TECHNIQUE: Methods of simplifying long and complex queries


(Sam) #1

Hi all,

I searched for some answers both on the board and via google, but I'm not finding exactly what I'm looking for. This has come up for me a bunch of times in the past and I never walk away from even successful queries feeling totally satisfied that I 'got it right' in terms of best practices like I can do with SQL (most of the time).

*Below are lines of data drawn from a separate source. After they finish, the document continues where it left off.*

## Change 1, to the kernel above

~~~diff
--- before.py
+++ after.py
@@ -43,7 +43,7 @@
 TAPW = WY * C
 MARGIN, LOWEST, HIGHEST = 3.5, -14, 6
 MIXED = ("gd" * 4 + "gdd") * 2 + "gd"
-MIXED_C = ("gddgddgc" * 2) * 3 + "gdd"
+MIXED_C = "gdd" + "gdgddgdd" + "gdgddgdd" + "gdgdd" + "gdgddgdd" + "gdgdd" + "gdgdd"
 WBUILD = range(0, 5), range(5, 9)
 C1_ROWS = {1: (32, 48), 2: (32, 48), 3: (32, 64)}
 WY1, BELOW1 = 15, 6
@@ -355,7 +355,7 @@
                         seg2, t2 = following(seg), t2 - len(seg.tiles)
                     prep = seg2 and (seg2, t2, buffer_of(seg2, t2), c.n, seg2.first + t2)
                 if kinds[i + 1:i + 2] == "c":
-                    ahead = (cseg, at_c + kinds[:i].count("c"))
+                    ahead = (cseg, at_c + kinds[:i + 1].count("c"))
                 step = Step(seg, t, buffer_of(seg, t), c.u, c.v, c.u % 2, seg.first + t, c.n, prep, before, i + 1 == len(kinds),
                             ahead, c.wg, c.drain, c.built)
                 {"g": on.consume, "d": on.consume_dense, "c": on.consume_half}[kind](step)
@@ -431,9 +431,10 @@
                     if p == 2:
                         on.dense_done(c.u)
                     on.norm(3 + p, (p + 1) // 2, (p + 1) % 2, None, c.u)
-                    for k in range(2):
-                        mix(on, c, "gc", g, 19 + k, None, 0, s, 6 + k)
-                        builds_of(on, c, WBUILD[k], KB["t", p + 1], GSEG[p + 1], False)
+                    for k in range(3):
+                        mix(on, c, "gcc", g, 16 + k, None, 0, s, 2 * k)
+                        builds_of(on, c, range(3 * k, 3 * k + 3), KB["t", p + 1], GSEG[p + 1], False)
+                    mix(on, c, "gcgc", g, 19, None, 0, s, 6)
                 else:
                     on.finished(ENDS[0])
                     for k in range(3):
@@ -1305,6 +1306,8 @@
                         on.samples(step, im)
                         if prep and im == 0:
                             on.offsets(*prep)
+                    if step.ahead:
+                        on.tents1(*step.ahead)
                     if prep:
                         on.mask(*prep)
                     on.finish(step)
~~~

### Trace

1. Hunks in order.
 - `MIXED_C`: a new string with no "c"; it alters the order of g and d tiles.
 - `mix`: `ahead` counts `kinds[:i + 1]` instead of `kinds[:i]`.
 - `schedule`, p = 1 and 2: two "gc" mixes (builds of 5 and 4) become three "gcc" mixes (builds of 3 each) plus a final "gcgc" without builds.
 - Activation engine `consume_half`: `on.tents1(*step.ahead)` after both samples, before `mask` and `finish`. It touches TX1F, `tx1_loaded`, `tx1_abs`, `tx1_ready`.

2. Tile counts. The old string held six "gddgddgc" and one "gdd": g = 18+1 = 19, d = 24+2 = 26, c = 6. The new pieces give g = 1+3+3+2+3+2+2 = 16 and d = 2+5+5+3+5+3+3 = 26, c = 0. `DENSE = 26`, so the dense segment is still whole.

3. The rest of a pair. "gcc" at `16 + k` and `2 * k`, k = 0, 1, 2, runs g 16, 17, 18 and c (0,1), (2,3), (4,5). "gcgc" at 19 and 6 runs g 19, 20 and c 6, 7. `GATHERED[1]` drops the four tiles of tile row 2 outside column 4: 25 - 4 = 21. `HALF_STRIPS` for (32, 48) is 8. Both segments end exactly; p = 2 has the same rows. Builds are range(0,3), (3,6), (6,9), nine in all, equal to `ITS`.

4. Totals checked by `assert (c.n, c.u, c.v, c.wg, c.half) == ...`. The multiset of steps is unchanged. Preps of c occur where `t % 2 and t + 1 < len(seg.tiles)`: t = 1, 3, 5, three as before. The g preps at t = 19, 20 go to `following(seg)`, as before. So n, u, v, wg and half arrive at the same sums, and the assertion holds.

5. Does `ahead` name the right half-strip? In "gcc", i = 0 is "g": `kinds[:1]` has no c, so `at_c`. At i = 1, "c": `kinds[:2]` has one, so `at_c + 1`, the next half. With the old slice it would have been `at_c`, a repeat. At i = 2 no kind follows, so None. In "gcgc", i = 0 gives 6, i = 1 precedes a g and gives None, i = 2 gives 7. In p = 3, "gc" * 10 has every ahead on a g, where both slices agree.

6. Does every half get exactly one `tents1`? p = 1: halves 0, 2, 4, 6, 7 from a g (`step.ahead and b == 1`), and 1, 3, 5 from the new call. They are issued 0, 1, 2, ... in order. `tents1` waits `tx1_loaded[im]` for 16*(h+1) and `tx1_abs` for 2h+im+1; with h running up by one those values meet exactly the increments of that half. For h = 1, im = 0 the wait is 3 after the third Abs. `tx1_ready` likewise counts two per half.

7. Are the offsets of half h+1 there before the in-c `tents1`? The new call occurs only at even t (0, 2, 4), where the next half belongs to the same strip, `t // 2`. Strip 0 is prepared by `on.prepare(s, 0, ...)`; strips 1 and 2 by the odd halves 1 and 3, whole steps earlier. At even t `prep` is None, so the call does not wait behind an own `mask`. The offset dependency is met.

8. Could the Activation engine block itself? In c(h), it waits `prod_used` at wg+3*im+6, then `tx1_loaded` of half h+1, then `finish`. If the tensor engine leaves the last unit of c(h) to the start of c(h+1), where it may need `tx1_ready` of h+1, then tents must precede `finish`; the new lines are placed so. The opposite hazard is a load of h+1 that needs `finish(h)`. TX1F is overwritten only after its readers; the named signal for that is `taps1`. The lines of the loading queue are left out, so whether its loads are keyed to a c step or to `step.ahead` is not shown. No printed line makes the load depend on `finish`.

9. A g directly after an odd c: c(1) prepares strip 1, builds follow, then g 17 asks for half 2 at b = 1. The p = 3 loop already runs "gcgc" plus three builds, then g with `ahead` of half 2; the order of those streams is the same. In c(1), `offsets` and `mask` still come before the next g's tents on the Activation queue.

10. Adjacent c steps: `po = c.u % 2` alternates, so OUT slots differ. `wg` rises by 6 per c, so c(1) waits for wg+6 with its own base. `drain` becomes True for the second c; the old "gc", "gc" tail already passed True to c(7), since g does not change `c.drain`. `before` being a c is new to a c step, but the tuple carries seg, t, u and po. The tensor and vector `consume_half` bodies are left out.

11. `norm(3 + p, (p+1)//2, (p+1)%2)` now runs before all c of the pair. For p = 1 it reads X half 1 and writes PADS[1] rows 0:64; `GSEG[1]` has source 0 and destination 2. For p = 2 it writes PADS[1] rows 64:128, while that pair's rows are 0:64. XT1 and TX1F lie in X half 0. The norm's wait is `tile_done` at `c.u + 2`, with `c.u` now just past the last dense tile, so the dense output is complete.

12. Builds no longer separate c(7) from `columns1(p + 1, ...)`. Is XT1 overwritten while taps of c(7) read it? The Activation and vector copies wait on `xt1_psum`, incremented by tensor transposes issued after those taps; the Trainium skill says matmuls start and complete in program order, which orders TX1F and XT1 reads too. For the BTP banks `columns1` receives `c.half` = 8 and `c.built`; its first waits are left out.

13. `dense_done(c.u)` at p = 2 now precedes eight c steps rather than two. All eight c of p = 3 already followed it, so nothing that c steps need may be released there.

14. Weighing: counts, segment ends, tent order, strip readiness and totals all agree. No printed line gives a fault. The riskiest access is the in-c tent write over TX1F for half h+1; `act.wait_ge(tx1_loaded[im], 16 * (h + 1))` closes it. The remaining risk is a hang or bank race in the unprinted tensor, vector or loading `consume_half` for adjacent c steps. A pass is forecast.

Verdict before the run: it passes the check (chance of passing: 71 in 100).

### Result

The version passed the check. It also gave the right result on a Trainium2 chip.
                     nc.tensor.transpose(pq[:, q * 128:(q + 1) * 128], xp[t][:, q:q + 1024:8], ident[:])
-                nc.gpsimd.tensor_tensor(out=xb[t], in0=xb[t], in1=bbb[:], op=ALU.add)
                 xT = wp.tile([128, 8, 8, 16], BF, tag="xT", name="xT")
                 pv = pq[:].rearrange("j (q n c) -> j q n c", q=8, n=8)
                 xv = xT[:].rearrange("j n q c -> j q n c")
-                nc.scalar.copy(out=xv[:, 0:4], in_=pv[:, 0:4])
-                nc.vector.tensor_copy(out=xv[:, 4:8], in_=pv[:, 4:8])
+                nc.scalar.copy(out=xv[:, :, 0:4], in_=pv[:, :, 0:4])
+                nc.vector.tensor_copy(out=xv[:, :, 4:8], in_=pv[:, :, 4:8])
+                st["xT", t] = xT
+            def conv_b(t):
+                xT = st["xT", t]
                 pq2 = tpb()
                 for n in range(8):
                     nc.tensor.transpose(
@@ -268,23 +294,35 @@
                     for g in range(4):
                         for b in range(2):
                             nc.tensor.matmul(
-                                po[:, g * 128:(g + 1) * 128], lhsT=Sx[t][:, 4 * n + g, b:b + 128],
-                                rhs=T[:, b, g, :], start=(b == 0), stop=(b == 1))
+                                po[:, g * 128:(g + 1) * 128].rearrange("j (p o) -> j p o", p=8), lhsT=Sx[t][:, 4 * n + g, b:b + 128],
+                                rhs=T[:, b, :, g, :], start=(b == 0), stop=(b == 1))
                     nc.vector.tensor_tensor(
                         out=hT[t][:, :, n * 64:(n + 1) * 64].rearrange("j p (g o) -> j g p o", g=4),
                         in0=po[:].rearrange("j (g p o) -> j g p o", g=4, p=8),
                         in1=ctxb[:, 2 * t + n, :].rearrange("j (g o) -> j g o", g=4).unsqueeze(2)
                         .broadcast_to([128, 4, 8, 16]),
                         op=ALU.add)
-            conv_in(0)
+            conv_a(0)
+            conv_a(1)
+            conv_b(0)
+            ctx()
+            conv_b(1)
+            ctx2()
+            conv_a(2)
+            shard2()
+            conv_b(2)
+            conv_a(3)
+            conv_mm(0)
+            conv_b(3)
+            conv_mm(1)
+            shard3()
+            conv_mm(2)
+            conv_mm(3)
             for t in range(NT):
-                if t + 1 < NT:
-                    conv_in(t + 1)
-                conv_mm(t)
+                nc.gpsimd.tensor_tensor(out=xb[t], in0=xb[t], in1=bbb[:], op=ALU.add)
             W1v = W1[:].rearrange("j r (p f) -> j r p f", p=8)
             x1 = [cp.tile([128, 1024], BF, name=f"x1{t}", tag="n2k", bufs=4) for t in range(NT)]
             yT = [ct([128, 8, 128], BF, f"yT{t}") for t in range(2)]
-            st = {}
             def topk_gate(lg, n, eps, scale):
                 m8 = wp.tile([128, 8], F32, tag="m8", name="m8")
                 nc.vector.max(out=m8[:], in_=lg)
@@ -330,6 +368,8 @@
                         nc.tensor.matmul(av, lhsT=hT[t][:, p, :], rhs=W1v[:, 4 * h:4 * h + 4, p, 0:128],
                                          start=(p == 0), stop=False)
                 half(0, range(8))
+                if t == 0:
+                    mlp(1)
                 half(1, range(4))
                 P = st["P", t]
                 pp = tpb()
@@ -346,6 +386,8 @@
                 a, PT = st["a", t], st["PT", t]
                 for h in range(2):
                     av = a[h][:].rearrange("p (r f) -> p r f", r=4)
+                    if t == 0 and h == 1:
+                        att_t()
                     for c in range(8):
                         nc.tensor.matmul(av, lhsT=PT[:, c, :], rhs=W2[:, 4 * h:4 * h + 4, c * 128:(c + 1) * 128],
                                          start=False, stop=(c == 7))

I'm working on a query now that does things in steps and I'm not sure if the details are super important so much as the general question of how to approach situations like this. The query below doesn't work YET, so don't worry too much about de-cyphering (haha, sorry), but what I'd LOVE to do is break it out into really clear steps where what's happening in each step is super easy to see. In a SQL script, I'd probably create temp tables and have intermediary queries so I can inspect the output at each stage. But here, because I am not doing that, I'm struggling with a monolithic query that is going to eat me at some point, I'm sure of it.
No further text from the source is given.